Tatiana Maslany and Jay Duplass star in Pink Wall, that arrives in UK cinemas today – here’s our review.

Tom Cullen first gained attention with his breakthrough and award winning (a BIFA for ‘Most Promising Newcomer’) performance in the 2011 Andrew Haigh-directed Weekend. Following starring roles in Downton Abbey, Knightfall and as Guy Fawkes in the Gunpowder mini-series, that ‘Most Promising’ BIFA accolade could not be more evident in his new film Pink Wall, where he not only serves as first-time director, but as producer and writer too.

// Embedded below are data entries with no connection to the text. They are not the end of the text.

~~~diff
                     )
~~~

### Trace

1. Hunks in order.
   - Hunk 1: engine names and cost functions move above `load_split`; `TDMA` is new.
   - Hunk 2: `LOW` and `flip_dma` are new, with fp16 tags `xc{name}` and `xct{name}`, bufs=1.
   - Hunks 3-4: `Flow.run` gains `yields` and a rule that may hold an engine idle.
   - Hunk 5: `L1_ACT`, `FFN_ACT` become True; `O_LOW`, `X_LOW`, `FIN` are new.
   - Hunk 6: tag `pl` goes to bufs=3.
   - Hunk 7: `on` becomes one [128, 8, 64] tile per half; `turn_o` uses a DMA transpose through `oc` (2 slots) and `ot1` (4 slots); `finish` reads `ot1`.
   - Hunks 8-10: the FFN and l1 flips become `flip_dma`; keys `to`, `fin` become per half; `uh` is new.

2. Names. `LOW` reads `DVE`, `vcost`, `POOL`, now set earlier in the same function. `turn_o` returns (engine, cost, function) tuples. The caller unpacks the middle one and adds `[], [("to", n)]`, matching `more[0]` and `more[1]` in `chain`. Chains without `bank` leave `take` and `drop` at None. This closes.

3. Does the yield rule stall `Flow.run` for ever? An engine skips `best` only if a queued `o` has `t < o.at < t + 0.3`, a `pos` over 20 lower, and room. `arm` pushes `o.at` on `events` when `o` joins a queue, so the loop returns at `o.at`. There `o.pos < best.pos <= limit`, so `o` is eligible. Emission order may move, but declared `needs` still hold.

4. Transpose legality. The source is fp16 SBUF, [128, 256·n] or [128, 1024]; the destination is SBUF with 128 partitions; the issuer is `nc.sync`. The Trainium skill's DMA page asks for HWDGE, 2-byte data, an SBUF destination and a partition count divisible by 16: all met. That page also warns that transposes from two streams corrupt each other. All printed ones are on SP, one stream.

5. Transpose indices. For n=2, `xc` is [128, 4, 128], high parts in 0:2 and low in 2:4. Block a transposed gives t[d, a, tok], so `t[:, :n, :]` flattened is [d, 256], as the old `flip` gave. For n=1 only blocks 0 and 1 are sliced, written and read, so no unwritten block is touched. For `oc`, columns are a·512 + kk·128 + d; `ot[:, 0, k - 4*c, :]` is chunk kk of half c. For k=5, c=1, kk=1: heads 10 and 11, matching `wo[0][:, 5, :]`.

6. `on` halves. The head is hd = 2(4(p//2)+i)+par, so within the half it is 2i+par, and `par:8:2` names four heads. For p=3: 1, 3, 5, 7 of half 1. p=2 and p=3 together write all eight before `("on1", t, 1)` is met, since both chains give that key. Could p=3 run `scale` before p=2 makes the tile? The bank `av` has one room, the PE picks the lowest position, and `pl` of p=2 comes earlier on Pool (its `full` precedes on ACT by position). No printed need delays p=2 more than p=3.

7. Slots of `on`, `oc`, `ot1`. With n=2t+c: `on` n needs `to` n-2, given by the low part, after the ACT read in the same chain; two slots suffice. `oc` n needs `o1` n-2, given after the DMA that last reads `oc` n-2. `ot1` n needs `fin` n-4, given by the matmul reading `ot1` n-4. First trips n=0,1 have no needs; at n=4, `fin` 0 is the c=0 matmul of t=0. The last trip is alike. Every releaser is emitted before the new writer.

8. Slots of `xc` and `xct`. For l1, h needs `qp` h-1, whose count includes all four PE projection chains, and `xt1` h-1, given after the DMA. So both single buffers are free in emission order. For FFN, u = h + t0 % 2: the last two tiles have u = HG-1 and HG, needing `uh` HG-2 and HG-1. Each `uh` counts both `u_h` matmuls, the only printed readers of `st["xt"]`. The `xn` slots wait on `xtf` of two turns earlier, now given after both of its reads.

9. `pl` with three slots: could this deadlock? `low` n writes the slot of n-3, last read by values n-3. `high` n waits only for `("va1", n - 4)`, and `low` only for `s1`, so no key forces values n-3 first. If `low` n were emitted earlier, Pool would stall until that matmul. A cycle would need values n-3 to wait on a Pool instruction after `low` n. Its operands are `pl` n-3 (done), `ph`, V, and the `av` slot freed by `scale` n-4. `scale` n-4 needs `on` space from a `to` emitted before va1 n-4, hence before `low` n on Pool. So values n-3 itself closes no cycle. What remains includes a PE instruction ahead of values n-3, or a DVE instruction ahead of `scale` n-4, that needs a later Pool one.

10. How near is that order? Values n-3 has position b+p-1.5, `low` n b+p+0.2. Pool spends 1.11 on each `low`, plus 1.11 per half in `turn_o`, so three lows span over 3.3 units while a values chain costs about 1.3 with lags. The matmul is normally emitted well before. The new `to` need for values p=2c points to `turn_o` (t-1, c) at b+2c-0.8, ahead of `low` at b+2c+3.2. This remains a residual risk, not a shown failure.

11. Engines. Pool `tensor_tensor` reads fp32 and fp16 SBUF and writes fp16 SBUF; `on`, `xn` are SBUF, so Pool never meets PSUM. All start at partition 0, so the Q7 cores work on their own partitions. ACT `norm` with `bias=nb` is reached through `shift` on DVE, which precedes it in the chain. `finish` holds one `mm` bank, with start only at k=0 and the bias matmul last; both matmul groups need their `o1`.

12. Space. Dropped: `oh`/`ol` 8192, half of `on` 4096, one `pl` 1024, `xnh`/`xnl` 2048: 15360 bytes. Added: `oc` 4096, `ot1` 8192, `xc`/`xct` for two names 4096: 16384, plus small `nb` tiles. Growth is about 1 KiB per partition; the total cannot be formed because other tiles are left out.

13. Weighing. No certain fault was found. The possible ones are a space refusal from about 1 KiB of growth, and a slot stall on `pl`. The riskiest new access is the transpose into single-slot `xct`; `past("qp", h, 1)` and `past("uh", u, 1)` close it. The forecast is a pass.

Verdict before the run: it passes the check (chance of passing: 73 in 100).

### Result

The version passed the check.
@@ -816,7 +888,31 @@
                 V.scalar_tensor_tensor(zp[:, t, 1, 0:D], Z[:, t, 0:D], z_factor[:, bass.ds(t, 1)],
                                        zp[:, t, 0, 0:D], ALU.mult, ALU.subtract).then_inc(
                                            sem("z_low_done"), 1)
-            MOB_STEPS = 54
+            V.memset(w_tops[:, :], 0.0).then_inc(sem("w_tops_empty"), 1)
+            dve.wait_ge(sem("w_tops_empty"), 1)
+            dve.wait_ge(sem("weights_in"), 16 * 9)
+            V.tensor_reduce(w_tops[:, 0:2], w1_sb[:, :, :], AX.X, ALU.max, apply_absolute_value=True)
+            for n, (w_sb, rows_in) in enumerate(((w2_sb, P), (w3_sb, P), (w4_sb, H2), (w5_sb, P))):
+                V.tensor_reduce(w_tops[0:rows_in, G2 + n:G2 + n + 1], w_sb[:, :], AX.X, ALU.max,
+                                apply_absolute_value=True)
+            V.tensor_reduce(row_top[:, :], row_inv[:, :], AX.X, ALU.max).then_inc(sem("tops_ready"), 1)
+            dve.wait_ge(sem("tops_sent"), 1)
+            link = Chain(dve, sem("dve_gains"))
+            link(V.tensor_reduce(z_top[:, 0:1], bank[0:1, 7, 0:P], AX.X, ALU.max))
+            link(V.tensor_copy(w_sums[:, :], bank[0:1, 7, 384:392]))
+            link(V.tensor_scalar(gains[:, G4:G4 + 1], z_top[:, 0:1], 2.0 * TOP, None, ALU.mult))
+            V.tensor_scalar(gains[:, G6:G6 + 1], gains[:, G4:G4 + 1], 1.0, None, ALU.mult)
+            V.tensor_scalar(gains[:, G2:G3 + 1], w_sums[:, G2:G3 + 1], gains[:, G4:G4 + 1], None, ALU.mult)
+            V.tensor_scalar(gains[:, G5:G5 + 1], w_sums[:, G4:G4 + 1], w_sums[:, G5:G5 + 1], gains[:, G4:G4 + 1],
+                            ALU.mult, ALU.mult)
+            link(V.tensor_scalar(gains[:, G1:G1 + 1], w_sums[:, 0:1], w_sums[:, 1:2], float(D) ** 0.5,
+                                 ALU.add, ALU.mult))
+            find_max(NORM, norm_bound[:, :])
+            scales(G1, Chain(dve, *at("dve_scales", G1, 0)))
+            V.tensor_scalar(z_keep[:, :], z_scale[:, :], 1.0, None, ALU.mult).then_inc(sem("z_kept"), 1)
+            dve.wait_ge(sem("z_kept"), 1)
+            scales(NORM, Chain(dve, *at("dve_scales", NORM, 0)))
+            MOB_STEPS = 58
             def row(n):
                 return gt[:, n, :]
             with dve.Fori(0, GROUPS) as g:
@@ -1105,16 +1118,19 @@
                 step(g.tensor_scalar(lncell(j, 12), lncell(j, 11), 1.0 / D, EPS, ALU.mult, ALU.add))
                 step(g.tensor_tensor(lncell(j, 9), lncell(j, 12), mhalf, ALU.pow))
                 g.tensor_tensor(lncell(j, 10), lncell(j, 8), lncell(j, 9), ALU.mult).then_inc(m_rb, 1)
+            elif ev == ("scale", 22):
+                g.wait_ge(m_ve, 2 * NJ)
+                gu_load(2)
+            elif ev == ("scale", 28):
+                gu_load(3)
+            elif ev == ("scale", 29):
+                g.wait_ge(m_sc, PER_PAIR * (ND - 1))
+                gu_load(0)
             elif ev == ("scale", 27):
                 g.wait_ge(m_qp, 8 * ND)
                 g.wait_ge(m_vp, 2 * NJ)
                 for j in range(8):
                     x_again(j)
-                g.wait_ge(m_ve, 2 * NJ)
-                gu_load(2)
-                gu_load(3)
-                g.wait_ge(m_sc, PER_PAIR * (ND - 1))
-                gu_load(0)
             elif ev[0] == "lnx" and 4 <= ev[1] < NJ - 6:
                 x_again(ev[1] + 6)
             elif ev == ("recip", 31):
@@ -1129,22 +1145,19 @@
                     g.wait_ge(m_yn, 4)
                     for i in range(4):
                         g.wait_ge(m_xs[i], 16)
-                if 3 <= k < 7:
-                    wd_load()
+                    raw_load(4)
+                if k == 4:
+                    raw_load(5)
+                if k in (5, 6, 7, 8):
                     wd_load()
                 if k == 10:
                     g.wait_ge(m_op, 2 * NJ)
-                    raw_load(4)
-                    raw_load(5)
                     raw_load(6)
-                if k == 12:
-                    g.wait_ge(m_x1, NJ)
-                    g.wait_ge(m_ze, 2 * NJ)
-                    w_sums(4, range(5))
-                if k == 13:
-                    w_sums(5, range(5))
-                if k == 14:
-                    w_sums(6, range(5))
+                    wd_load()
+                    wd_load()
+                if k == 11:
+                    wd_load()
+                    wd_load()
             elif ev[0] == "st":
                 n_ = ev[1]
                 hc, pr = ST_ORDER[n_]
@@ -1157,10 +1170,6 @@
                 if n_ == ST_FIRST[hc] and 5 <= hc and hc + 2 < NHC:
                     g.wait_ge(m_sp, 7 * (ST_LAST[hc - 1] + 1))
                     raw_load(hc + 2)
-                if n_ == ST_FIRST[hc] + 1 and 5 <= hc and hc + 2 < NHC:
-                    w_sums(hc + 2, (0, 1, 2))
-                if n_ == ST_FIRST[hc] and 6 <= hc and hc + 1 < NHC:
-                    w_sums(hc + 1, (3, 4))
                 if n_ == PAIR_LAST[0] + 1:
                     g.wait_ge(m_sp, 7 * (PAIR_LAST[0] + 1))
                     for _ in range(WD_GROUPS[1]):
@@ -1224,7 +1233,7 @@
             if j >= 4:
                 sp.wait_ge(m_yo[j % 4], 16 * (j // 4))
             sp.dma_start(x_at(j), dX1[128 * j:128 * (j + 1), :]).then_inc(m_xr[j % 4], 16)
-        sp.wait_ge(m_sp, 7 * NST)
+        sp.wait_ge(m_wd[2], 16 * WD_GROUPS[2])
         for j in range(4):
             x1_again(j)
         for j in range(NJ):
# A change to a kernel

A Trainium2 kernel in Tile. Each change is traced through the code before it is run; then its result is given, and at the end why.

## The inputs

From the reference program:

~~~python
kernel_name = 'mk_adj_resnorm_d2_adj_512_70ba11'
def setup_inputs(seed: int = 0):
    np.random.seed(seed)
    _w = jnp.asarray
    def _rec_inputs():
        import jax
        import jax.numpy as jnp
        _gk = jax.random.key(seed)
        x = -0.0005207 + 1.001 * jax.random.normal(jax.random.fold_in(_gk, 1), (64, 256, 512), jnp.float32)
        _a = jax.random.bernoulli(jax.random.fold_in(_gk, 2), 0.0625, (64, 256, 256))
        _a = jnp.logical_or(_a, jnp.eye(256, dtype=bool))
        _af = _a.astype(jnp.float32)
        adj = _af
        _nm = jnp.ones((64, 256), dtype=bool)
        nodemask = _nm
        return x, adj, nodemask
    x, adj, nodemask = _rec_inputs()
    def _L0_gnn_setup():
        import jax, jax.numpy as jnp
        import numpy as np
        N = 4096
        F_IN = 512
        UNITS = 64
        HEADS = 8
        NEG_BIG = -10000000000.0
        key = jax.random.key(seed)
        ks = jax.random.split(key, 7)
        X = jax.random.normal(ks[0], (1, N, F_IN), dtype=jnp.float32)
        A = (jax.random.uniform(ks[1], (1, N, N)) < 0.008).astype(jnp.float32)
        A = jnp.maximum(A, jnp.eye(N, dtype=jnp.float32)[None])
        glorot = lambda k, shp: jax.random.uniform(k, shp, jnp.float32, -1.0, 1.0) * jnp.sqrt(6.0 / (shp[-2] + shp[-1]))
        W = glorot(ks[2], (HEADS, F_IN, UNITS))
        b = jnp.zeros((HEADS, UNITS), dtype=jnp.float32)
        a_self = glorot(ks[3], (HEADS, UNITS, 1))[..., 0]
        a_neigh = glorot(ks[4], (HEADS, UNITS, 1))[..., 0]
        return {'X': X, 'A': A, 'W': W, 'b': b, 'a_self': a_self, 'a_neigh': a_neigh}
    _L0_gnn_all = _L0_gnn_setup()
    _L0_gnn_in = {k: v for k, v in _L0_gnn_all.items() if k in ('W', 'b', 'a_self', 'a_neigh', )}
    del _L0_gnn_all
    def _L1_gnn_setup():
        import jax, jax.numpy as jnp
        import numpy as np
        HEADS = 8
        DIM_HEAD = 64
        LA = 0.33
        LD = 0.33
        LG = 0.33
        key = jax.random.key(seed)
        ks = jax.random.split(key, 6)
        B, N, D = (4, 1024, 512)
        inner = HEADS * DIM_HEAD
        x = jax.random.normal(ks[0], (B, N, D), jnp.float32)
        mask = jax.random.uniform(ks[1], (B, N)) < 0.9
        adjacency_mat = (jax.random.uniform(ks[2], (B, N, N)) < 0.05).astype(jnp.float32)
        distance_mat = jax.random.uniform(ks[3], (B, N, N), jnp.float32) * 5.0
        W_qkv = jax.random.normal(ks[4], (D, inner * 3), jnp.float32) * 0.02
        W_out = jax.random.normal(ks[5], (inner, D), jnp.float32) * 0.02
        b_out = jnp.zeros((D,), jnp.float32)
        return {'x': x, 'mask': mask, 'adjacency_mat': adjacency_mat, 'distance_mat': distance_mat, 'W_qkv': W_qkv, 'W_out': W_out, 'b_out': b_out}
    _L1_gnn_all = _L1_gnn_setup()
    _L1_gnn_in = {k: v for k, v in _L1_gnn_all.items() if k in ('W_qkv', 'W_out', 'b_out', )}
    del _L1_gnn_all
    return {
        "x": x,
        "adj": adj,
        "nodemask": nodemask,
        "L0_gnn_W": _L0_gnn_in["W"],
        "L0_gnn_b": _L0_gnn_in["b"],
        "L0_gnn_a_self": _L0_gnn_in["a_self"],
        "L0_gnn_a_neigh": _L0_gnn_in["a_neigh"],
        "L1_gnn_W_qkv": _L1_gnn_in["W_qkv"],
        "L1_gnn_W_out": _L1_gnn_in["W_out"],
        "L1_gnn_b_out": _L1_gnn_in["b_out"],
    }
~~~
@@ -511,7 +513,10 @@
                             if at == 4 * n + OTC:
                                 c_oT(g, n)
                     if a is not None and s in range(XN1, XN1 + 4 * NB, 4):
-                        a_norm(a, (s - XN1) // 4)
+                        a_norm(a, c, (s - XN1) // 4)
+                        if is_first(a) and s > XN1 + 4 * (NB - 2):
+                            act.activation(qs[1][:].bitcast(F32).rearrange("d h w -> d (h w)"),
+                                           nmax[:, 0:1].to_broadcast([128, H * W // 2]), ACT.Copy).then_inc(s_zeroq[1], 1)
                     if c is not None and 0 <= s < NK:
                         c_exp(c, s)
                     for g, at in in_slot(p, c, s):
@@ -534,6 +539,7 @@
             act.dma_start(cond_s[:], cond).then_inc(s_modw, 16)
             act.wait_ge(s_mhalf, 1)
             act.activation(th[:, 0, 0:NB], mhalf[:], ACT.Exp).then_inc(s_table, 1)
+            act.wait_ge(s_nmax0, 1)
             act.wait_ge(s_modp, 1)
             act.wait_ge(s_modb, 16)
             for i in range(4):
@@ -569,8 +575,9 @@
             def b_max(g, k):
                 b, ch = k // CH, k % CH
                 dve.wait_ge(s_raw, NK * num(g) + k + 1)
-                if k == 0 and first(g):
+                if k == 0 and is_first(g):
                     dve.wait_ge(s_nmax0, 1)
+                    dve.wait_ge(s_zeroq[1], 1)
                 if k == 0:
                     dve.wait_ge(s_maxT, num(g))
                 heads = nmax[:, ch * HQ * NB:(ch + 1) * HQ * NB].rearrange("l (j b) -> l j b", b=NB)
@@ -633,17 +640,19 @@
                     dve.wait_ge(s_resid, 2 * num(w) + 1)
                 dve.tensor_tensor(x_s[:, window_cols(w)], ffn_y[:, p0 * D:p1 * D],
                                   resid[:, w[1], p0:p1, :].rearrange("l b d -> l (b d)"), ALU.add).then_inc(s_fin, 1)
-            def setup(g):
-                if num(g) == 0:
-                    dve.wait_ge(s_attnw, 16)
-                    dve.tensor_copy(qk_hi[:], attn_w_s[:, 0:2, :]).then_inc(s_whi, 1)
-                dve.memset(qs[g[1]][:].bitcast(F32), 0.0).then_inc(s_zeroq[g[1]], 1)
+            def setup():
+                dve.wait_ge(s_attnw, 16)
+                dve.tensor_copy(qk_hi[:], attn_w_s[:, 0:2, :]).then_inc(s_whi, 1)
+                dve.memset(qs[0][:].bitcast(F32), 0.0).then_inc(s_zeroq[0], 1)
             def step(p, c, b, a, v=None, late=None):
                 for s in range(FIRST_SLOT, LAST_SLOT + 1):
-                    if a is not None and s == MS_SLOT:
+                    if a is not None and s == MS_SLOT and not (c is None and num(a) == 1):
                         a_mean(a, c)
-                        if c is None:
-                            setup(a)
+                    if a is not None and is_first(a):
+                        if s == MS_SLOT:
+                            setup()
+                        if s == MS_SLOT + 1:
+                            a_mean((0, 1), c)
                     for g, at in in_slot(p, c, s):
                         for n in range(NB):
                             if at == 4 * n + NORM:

Following a couple during six years of their relationship through six specific moments in time, via a non-linear narrative, we are initially introduced to Jenna (Tatiana Maslany) and Leon (Jay Duplass) in year four, where every interaction seems to go from break-up potential to make-up potential in a matter of minutes. What transpires over the next 90 minutes is one of the most believable on-screen realisations of a long-term loving, but dysfunctional, relationship – from immediate infatuation following a chance meeting at a nightclub to inevitable fractures along the way. This is an examination of what people say versus what their expressions and actions convey, how the thing that initially drew you to somebody can be the thing that pushes you apart, and essentially what it means to grow up.

Tonally similar to Blue Valentine, albeit slightly less bleak, the film feels fully embedded in reality – a testament to Cullen’s writing and direction. Limited cuts, multiple close-ups, handheld camera work that occasionally moves out of focus, and natural lighting all add to the organic feel of the relationship and allow the audience to really feel the intimacy between the two leads. Maslany, best known for her multi-character work on Orphan Black, is magnetic. The nuances of Jenna are presented in a way rarely seen in female on-screen characterisation, and Maslany takes full advantage – displaying Jenna’s fierce independence and opinionated nature whilst remaining sympathetic, seemingly trapped in a relationship out of a sense of duty. Duplass’s portrayal of Leon is equally multidimensional – played with a soft eager-to-please sweetness, yet with the underlying selfishness of an unambitious Tigger-like man-child, unwelcoming of change.

There’s nothing groundbreaking here, but everything you get from Pink Wall is affecting, heartbreaking and honest, in what is an astonishing directorial debut from Cullen.